Sept 4 (Reuters) - Australian shares fell on Friday by their most in five weeks, with the technology sector hit hard, as major indexes on Wall Street saw their sharpest decline since June after investors dumped the high-flying technology stocks.

The S&P/ASX 200 index declined as much as 2.6% to 5,953.60 by 1250 GMT, marking its biggest intraday percentage drop since July 31. It has fallen about 4% so far this week.

The tech-heavy Nasdaq Composite lost 5% just a day after it posted a record close, with blue-chip tech stocks including Apple Inc and Microsoft Corp weighing the most.

The S&P tech sector and the Philadelphia chip index both fell almost 6%.

Further dampening investor sentiment, Australia reported a record daily rise in COVID-19 cases in more than a week on Thursday, denting optimism that a stringent lockdown of its second-largest city will soon be lifted.

As of Thursday, Australia had recorded more than 26,000 COVID-19 cases, with the death toll reaching 678.

Investors are now awaiting retail sales data, expected later in the day, for further cues about the domestic economy. The data is likely to show an uptick in July sales over the previous month.

Among top losers on the benchmark, tech firms dropped as much as 5.7%, mirroring losses in U.S. peers.

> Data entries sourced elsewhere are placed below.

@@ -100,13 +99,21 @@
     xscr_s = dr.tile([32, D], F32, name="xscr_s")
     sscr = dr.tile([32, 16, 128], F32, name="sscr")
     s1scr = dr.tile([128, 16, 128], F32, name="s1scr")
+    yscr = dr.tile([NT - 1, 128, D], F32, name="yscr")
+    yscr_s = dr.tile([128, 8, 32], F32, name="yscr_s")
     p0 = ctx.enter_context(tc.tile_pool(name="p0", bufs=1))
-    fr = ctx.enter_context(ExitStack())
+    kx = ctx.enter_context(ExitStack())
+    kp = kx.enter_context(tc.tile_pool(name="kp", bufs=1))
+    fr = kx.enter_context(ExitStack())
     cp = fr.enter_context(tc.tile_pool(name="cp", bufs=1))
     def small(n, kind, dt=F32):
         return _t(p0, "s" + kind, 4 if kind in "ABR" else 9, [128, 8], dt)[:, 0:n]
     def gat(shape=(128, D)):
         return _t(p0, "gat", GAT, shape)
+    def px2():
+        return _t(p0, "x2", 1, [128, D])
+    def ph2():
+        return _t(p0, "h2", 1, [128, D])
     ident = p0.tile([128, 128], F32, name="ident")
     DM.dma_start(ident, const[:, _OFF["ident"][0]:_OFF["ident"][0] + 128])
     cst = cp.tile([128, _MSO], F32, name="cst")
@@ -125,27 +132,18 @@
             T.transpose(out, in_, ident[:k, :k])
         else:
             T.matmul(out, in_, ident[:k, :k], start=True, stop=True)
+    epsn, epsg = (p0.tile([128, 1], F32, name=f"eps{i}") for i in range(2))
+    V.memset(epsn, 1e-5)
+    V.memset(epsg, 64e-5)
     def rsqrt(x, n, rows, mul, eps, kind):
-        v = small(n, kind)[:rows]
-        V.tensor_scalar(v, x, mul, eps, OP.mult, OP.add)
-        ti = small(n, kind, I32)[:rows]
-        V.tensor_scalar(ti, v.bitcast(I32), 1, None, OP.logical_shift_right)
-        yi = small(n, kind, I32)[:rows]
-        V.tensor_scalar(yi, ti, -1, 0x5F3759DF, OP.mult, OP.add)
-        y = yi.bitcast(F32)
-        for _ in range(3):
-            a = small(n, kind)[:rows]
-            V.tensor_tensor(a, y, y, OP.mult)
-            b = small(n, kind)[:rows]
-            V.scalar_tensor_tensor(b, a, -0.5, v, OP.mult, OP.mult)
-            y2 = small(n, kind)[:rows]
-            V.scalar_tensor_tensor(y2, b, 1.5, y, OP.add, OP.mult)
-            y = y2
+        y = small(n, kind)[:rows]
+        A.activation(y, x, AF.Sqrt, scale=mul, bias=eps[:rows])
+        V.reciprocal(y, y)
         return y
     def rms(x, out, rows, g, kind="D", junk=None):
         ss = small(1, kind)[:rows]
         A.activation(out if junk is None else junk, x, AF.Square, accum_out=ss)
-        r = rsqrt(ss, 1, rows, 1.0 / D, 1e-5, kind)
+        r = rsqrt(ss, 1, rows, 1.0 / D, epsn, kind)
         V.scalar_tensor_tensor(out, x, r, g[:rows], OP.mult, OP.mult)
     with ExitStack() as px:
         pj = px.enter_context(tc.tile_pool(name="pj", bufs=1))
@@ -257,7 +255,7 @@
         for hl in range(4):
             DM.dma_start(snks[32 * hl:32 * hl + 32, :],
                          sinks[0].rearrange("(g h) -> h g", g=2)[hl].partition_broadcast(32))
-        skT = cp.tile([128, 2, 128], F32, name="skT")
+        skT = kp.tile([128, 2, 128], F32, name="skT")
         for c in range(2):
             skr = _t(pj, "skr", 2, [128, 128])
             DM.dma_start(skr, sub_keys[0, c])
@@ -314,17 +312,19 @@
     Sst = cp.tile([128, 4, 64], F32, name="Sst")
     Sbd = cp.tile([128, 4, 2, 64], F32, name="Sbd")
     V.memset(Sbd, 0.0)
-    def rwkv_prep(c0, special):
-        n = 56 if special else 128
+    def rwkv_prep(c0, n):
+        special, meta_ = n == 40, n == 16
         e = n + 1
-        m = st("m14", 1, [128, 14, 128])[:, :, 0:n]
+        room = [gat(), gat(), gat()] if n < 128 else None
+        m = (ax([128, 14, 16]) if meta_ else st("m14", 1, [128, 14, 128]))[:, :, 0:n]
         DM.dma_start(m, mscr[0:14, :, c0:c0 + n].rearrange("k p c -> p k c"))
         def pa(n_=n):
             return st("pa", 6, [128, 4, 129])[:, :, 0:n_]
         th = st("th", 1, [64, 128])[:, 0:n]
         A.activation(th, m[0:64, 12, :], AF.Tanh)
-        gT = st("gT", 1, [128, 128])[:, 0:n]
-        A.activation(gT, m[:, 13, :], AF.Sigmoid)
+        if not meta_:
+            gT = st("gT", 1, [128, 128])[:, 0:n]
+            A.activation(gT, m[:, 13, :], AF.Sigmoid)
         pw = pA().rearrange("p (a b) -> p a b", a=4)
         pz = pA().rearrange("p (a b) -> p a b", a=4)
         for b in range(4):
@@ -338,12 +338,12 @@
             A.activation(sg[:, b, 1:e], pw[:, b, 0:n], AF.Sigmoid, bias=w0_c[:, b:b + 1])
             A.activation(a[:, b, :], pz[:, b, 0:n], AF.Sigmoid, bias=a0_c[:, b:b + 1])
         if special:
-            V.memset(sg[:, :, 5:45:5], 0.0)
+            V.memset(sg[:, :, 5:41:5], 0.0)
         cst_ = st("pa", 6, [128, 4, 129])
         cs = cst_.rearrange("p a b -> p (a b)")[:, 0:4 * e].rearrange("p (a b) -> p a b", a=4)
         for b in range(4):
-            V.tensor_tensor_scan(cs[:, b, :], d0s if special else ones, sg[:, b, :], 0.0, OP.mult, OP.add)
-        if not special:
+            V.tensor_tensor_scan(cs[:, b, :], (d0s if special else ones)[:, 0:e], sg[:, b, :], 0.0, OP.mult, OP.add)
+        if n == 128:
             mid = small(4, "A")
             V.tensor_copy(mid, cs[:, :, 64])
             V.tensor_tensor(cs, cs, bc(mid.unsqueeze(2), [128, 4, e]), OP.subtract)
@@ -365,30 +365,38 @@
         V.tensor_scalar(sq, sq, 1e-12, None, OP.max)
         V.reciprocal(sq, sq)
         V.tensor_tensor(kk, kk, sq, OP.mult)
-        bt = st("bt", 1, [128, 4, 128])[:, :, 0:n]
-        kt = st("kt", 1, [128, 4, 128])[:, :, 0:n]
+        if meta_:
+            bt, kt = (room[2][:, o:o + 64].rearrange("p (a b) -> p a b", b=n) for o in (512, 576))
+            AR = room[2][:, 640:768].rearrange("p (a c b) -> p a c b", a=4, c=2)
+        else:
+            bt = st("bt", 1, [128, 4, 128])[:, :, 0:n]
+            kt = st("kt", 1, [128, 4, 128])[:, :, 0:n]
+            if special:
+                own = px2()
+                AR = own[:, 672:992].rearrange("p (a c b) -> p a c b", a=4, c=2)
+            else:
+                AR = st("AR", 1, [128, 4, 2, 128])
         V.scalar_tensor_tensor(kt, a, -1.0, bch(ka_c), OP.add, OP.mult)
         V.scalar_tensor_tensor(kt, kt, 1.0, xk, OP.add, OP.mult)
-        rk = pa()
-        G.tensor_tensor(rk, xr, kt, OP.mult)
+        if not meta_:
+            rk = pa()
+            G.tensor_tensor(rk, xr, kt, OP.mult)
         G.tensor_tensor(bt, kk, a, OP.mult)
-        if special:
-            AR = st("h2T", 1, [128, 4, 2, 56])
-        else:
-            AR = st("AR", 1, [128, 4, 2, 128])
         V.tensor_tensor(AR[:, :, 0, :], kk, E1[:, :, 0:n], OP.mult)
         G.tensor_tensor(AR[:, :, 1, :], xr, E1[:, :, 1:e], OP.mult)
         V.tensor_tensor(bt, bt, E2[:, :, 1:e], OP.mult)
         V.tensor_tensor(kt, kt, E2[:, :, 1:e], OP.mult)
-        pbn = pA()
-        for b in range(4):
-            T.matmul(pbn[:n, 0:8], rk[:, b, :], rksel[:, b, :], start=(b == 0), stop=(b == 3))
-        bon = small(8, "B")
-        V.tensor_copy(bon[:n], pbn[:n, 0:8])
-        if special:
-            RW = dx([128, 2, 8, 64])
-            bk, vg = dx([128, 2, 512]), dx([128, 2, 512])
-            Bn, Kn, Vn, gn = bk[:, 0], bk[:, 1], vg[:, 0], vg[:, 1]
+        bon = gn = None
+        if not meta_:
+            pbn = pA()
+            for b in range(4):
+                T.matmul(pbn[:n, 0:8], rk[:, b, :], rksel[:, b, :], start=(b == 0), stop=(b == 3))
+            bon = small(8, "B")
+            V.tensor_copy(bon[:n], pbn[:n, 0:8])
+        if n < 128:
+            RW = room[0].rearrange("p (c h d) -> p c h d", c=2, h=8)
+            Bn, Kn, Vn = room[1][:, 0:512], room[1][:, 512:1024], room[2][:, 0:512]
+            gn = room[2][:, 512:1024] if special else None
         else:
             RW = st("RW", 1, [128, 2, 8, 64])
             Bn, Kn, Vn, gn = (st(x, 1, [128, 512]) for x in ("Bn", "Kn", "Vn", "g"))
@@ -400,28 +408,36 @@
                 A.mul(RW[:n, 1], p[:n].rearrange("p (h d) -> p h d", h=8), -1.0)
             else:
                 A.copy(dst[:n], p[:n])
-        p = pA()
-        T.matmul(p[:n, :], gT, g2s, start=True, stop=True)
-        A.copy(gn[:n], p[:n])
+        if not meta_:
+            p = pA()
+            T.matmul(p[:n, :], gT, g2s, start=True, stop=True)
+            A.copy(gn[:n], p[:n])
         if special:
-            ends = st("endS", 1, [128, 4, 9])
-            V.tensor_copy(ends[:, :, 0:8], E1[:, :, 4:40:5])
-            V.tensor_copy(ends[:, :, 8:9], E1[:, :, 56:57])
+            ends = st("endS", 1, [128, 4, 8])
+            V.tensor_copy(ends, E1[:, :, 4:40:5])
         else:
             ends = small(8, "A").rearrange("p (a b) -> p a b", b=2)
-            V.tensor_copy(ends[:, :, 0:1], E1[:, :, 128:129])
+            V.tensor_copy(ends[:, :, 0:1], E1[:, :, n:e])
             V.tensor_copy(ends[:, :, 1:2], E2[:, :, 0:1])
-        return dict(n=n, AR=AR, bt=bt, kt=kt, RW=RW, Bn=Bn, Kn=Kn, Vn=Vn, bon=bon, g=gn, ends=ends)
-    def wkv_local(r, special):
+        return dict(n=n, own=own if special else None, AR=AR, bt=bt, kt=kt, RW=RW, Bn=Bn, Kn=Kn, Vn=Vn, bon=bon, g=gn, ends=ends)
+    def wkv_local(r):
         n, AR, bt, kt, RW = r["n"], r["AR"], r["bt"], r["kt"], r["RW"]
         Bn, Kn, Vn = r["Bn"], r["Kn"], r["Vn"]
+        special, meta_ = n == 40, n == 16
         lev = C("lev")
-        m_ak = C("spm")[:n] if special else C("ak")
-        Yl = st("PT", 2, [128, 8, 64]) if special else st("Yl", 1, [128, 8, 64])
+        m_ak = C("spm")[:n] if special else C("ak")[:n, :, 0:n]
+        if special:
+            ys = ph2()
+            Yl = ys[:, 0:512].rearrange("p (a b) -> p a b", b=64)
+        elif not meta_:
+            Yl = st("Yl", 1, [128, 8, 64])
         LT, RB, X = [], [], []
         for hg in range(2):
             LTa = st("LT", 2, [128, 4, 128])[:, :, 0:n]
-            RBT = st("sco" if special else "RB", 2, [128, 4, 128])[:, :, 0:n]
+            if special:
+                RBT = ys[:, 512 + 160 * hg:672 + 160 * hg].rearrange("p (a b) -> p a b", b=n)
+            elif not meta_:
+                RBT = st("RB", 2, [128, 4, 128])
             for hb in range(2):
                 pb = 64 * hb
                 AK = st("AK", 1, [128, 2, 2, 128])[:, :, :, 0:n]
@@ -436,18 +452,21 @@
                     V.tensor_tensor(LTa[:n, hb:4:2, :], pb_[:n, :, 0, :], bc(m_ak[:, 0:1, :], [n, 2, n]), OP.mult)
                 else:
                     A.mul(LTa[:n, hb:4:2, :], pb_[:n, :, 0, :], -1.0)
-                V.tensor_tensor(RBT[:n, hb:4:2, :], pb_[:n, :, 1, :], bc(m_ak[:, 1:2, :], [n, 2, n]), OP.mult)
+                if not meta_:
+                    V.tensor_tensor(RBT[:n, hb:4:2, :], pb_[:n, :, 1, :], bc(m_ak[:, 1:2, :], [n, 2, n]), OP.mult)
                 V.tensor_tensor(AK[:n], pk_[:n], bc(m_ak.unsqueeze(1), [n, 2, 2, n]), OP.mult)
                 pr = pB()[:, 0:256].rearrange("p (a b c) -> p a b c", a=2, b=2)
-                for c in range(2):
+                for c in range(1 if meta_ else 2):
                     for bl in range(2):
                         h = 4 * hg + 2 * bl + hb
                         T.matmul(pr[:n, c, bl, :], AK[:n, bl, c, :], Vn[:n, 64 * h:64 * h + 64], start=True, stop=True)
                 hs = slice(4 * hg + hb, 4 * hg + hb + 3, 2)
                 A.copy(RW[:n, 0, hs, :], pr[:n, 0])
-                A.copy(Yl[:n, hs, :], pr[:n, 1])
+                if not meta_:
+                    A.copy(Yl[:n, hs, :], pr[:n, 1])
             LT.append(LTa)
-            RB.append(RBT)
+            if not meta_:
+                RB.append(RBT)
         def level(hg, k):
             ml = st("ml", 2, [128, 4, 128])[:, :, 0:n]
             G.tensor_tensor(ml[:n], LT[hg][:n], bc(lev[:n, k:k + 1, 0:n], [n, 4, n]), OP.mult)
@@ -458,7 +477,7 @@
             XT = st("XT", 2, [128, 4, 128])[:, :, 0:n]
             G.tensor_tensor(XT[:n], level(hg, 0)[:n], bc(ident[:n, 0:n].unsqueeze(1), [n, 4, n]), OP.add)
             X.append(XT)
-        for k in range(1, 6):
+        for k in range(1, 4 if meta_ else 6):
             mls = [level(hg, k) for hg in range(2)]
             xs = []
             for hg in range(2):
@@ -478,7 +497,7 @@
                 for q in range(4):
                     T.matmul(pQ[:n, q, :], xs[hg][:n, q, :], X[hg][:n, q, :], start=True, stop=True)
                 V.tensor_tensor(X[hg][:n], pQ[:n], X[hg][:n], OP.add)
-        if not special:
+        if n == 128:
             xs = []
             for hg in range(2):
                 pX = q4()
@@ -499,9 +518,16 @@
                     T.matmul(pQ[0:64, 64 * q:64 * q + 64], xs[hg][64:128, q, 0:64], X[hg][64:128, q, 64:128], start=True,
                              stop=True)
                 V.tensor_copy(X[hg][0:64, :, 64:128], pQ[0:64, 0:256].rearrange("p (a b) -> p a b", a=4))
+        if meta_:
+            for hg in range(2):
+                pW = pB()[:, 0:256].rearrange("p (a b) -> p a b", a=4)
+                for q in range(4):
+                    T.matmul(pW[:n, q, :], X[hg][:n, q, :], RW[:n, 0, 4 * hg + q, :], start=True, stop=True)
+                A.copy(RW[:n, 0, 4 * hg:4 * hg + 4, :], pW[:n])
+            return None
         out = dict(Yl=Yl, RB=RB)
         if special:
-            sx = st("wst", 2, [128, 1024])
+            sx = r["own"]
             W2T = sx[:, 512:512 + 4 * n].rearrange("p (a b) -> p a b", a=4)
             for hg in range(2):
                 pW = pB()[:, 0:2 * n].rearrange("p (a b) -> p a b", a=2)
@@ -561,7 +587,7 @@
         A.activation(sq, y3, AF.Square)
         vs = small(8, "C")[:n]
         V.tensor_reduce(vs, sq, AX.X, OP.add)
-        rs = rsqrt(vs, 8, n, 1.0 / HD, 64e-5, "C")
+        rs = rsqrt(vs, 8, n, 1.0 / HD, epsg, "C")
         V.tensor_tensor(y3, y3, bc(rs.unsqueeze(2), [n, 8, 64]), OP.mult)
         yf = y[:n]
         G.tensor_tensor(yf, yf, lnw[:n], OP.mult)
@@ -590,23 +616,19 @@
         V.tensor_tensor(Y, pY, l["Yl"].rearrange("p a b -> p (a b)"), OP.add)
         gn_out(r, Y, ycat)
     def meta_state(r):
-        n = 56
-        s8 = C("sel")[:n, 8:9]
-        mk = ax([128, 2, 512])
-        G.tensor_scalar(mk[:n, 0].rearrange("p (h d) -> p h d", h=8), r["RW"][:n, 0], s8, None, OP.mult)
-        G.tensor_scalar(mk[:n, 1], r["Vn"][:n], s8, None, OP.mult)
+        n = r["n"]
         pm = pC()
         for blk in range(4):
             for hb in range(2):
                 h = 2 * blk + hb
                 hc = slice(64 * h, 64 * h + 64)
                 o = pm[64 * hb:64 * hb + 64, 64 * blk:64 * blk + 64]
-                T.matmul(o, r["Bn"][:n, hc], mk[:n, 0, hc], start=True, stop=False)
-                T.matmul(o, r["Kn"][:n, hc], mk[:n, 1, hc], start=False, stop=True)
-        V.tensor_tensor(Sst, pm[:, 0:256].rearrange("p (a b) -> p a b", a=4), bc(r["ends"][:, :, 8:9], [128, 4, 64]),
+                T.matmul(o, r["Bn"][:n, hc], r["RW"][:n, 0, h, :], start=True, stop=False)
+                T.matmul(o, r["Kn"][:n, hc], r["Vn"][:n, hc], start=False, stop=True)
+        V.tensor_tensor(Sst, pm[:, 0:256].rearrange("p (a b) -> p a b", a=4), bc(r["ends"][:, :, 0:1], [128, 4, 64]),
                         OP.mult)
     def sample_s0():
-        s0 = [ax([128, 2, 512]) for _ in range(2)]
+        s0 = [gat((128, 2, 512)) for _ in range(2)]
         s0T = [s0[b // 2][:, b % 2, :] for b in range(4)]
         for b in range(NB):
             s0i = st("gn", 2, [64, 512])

The drop marked the sub-index’s worst intraday session since March 23.

Buy now, pay later firm Afterpay slipped up to 9.1%, while Xero lost 5%.

Miners weighed the most on the index, declining 2.6% as escalating diplomatic tensions between Canberra and Beijing continued to eclipse a rally in iron ore futures in China.

Heavyweight iron ore miners BHP Group and Rio Tinto were down 3.5% and 2.5%, respectively.

In New Zealand, the benchmark S&P/NZX 50 index lost as much as 1.4% to 11,885.57, marking its biggest intraday drop since Aug. 12.